Avistei um lojinha, um homem que vinha correndo com um jornal sobre a cabeça entrou no lugar, aproveitei para segui-lo e adentrar o ambiente. Do lado de dentro, um balcão e amontoados de livros em todos os cantos. O homem passou a percorrer as estantes e verificar os livros, parecia concentrado no que fazia. Como antes, ninguém me notava. Não havia balconista. O sino da porta se moveu, nenhum som. Outra pessoa entrou. Um homem de jaqueta escura e boné. Estava molhado e água que escorria de suas roupas molhava o carpete do chão.
Olhei ao meu redor. A minha volta o carpete estava seco, o que era estranho já que eu estava tão encharcada quanto ele. Segui os rastros do chão e nenhum dos molhados indicavam as marcas dos meus pés. Assustei com um livro que caiu e virei em sua direção. Abaixei para pega-lo, mas minha mão deve ter deslizado sobre a capa.

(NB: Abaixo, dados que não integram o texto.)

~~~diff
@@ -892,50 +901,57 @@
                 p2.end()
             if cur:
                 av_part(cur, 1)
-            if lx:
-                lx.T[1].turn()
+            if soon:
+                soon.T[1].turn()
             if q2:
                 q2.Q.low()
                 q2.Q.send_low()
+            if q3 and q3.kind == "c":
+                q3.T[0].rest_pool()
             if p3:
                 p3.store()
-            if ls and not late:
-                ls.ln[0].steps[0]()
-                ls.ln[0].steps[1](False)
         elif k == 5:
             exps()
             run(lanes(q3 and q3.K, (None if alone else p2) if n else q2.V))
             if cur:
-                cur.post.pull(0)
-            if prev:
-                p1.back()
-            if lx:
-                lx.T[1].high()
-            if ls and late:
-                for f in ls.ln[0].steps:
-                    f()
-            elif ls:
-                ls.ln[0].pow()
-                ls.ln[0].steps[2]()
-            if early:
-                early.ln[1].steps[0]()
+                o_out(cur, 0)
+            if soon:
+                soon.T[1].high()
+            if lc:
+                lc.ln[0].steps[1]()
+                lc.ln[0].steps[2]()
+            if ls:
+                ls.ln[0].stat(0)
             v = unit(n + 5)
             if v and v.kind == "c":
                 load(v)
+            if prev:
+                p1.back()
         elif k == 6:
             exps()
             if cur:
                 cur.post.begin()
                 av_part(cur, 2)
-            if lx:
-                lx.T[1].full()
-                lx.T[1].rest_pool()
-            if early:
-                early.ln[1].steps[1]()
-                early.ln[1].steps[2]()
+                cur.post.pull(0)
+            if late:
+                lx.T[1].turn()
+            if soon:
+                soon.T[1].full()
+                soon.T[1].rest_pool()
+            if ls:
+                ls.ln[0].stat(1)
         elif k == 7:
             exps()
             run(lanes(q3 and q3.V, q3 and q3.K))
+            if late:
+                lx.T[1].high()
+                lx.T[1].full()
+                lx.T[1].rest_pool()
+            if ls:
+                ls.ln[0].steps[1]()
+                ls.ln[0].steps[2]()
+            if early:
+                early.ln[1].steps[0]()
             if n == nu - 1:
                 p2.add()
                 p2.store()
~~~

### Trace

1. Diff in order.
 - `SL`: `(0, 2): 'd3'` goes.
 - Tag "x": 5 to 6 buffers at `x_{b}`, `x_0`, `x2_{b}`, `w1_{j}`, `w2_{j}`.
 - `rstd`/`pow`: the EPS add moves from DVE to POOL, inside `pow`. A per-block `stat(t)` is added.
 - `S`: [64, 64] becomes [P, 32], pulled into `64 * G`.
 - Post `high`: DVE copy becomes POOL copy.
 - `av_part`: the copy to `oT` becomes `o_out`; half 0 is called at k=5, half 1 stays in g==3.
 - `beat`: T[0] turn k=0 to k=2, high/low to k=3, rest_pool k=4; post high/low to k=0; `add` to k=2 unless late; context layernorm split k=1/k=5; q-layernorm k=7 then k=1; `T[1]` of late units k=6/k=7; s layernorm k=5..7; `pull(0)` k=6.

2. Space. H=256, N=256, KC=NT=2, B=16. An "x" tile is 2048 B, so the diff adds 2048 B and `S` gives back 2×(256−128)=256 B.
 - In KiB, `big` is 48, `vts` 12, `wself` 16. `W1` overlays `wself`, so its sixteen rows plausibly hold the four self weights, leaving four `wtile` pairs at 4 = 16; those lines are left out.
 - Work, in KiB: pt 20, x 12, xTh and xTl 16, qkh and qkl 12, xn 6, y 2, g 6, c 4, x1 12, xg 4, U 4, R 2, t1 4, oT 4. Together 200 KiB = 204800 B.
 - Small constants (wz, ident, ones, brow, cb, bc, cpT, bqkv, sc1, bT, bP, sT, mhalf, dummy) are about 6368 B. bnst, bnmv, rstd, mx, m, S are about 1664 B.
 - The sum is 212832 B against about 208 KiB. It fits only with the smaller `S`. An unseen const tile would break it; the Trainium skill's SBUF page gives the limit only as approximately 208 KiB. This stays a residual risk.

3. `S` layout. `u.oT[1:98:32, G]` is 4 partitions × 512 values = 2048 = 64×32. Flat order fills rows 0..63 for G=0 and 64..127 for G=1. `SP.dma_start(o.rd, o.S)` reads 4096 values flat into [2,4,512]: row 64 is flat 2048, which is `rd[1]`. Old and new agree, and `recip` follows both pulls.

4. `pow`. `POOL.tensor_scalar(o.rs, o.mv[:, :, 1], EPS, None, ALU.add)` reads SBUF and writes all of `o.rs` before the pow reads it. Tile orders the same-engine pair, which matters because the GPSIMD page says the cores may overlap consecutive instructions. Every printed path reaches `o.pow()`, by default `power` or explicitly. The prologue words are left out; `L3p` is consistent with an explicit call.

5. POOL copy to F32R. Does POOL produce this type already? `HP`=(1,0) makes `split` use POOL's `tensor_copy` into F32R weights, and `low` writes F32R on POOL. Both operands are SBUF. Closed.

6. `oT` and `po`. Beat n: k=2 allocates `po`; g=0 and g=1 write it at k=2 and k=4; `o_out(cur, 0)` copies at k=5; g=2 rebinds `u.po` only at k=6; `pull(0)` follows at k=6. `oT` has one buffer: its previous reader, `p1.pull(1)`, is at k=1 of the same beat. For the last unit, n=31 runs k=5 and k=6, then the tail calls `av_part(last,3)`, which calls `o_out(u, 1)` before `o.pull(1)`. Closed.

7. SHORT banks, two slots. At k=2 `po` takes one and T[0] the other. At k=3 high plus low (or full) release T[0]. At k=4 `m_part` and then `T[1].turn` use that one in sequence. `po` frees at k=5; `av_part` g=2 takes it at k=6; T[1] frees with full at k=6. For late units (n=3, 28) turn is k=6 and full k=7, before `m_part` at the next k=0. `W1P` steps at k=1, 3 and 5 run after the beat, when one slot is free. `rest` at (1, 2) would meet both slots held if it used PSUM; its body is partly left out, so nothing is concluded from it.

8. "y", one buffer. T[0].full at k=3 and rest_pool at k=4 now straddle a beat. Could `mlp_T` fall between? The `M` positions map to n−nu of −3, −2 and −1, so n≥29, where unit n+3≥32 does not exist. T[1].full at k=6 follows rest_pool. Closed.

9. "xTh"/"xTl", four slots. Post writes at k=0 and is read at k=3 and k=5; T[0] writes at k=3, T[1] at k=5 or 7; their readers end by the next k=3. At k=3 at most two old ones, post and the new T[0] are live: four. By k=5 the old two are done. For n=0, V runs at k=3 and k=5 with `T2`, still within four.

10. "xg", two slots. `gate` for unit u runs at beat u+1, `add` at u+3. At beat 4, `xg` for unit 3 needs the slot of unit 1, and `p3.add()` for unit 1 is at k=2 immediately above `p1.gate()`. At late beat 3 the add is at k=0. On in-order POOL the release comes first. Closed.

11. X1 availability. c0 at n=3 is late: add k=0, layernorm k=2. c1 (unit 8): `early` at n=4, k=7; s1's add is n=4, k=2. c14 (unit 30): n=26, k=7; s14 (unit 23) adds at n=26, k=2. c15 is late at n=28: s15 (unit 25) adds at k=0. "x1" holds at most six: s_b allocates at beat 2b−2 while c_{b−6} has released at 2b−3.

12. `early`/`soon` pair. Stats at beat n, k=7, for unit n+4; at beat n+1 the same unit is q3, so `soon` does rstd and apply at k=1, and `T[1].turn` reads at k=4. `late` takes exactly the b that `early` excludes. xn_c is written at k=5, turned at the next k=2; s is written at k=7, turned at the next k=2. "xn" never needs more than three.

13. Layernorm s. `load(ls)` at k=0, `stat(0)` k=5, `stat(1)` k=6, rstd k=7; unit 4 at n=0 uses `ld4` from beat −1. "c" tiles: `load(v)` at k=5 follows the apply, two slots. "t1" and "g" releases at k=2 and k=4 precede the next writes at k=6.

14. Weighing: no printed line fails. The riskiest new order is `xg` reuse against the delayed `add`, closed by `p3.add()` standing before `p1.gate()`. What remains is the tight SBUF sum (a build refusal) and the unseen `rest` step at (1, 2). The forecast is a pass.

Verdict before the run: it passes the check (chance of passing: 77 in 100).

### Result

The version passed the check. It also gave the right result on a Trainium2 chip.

Quando fui tentar outra vez eu vi botas negras e levantei bem rápido.
“Ora, ora, parece que ainda não foi atrás de suas respostas. Vamos. Não tem o dia todo. Procure. Observe. Talvez precise de um choque de consciência.”
Estava paralisada no lugar. Como ele havia entrado ali? Ainda não havia visto o seu rosto e no momento em que avancei para puxar aquele maldito chapéu de cowboy ele se esquivou. Foi então que algo as minhas costas me fez ficar alerta. Vi os lábios do homem de boné se mexer, mas não podia ouvi-lo. Ele sacou uma arma e rendeu o homem do jornal e uma balconista que eu não sabia quando havia chegado.

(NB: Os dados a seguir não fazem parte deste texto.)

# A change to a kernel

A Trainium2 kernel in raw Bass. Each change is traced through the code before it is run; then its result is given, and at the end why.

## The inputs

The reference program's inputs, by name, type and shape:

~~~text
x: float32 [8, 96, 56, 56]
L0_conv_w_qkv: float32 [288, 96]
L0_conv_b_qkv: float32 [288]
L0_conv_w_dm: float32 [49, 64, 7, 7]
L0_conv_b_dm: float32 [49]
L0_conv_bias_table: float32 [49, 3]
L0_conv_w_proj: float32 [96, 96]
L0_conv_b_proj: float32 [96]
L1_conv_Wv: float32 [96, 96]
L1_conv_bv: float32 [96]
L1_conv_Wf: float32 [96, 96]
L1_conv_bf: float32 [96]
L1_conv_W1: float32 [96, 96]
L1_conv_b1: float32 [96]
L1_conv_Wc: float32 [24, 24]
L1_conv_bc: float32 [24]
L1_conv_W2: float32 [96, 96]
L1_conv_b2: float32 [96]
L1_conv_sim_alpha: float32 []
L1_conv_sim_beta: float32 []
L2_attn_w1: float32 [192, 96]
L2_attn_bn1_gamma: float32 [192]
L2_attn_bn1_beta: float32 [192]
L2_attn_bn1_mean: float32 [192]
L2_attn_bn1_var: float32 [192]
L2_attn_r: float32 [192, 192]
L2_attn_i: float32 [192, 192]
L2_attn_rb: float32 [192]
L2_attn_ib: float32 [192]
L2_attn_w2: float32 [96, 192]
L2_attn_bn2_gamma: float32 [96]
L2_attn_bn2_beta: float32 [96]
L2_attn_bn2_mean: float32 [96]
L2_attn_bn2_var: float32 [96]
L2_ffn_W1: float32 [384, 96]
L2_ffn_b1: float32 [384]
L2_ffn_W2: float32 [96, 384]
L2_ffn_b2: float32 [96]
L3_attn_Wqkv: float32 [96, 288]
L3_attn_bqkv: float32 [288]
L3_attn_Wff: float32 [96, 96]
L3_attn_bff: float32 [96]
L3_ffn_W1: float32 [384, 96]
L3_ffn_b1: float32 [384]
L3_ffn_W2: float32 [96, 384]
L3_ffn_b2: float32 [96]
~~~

Estava ali parada observando tudo. Ele não me via e eu estava tão próxima quanto os outros dois reféns. Daquela distância era impossível não ter me notado. Percebi uma reação precipitada da moça e um disparo, o homem do jornal cambaleou e o som do tiro não ecoou em meus ouvidos. De repente outro clarão. Uma dor me invadiu. Olhei para baixo e vi que estava sangrando. Será que eu havia levado aquele tiro?

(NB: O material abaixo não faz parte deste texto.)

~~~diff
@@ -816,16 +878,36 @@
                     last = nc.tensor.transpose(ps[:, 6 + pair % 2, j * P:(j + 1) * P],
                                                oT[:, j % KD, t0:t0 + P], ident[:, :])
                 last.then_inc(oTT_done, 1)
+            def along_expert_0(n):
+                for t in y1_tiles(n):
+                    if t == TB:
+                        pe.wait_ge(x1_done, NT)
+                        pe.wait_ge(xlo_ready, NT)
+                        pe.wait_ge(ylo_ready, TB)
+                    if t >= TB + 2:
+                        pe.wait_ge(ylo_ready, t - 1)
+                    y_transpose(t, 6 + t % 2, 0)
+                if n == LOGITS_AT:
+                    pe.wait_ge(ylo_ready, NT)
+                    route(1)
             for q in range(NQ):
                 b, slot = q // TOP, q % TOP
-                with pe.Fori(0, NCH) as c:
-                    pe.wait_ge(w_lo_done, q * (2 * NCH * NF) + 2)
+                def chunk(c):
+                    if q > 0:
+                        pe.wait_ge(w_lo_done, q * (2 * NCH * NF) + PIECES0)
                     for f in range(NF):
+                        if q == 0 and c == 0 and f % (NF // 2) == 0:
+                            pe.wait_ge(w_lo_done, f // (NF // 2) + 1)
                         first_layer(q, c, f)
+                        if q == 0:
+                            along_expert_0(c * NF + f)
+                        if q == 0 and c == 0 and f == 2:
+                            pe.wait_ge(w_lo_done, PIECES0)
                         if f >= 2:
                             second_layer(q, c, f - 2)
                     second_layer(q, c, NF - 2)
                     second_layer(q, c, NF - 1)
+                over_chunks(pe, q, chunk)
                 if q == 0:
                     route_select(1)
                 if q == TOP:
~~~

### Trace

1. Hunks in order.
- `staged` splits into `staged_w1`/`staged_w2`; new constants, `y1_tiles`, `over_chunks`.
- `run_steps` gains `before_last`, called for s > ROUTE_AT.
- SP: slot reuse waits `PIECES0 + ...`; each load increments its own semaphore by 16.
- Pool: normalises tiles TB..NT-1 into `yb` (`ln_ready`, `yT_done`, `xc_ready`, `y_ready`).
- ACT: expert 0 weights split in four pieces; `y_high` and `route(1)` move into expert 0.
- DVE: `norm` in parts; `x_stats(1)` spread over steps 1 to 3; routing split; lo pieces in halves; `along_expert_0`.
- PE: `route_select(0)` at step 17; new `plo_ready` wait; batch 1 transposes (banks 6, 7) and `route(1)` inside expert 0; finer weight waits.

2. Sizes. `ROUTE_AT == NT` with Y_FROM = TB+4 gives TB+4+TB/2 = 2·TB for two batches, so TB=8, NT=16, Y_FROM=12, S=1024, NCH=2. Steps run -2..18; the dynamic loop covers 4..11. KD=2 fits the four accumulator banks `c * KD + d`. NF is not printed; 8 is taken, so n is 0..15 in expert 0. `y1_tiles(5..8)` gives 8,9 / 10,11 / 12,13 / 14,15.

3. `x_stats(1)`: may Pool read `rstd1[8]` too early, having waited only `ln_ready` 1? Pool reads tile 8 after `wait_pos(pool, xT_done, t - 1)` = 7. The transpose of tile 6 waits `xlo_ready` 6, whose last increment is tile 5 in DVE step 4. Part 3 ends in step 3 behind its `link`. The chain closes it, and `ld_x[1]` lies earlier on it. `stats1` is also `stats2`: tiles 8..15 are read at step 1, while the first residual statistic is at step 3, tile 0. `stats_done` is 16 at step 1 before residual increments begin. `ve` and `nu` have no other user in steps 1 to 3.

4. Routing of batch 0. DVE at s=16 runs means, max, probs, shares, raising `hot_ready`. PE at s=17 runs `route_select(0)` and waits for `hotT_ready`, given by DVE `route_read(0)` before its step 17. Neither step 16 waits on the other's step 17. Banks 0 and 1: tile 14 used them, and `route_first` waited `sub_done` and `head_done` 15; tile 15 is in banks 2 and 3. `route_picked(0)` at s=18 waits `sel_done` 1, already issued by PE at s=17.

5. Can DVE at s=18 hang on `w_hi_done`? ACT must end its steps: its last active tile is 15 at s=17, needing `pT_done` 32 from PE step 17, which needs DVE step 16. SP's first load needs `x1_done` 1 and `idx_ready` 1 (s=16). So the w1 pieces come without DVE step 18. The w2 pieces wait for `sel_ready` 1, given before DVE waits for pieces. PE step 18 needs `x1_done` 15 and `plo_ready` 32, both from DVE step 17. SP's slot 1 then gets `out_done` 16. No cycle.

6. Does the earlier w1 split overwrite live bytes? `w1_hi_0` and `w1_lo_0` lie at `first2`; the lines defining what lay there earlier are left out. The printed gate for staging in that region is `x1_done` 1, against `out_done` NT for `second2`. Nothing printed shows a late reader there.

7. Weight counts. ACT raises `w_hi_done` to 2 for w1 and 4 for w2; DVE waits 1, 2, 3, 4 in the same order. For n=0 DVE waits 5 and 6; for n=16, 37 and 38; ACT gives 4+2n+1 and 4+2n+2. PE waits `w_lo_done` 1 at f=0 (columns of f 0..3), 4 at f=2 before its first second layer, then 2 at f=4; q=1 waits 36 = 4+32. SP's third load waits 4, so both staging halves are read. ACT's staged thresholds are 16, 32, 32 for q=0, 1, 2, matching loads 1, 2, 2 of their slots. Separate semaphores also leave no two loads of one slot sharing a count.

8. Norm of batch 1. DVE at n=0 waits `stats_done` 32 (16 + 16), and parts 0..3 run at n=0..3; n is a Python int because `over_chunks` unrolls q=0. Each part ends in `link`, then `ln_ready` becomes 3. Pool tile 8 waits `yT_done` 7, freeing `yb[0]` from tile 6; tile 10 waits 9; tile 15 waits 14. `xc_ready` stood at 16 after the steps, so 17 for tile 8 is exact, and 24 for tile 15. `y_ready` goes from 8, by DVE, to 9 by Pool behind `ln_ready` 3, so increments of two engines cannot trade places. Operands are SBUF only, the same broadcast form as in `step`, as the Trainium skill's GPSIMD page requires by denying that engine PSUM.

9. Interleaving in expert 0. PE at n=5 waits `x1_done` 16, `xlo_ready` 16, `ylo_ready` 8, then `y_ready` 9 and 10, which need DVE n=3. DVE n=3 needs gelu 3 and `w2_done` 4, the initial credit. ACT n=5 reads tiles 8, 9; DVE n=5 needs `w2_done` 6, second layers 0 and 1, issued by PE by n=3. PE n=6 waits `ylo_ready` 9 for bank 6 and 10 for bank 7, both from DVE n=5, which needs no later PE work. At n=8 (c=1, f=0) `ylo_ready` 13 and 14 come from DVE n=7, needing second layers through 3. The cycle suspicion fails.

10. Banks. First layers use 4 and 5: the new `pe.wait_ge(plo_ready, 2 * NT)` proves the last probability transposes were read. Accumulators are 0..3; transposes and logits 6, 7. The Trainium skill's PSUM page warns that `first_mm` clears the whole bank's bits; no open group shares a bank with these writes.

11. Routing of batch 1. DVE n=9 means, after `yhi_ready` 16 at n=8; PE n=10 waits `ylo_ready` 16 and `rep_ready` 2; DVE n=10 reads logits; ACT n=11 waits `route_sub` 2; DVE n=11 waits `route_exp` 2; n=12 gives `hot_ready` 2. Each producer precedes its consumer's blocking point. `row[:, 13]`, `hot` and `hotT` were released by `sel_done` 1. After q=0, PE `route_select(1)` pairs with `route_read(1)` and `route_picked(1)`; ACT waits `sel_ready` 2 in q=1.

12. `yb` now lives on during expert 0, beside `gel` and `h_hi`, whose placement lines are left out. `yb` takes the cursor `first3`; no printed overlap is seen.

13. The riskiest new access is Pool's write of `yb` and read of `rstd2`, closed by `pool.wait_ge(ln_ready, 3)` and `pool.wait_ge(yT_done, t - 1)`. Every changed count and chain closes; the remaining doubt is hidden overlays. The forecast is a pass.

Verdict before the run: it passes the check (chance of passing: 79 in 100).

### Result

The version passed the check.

Não. O homem do jornal estava caído no chão, ele havia sido acertado e não eu. Mas então por que eu estava sangrando? Toquei o ferimento e percebi que não podia senti-lo.
Olhei para frente e vi o cara de jaqueta sair correndo da loja. A mulher estava tremendo e correu para perto do homem caído. Depois de algum tempo eu notei que o rosto dele estava mudando e havia momentos em que ele parecia me ver, pois apertava bem os olhos como se pudesse me enxergar.
A moça correu e pegou o telefone. Mais uma vez eu apenas vi os lábios se moverem e nenhum som. Ela correu de novo para perto do homem. Foi então que notei um brilho. Uma luz às minhas costas. Olhei para o lado, percebi que a capa, bem como o chapéu estavam jogados. Virei rápido e notei a mesma figura de antes, mas agora podia ver seus olhos. Dois lindo olhos dourados, um homem envolto em luz e contornos que lembravam asas enegrecidas.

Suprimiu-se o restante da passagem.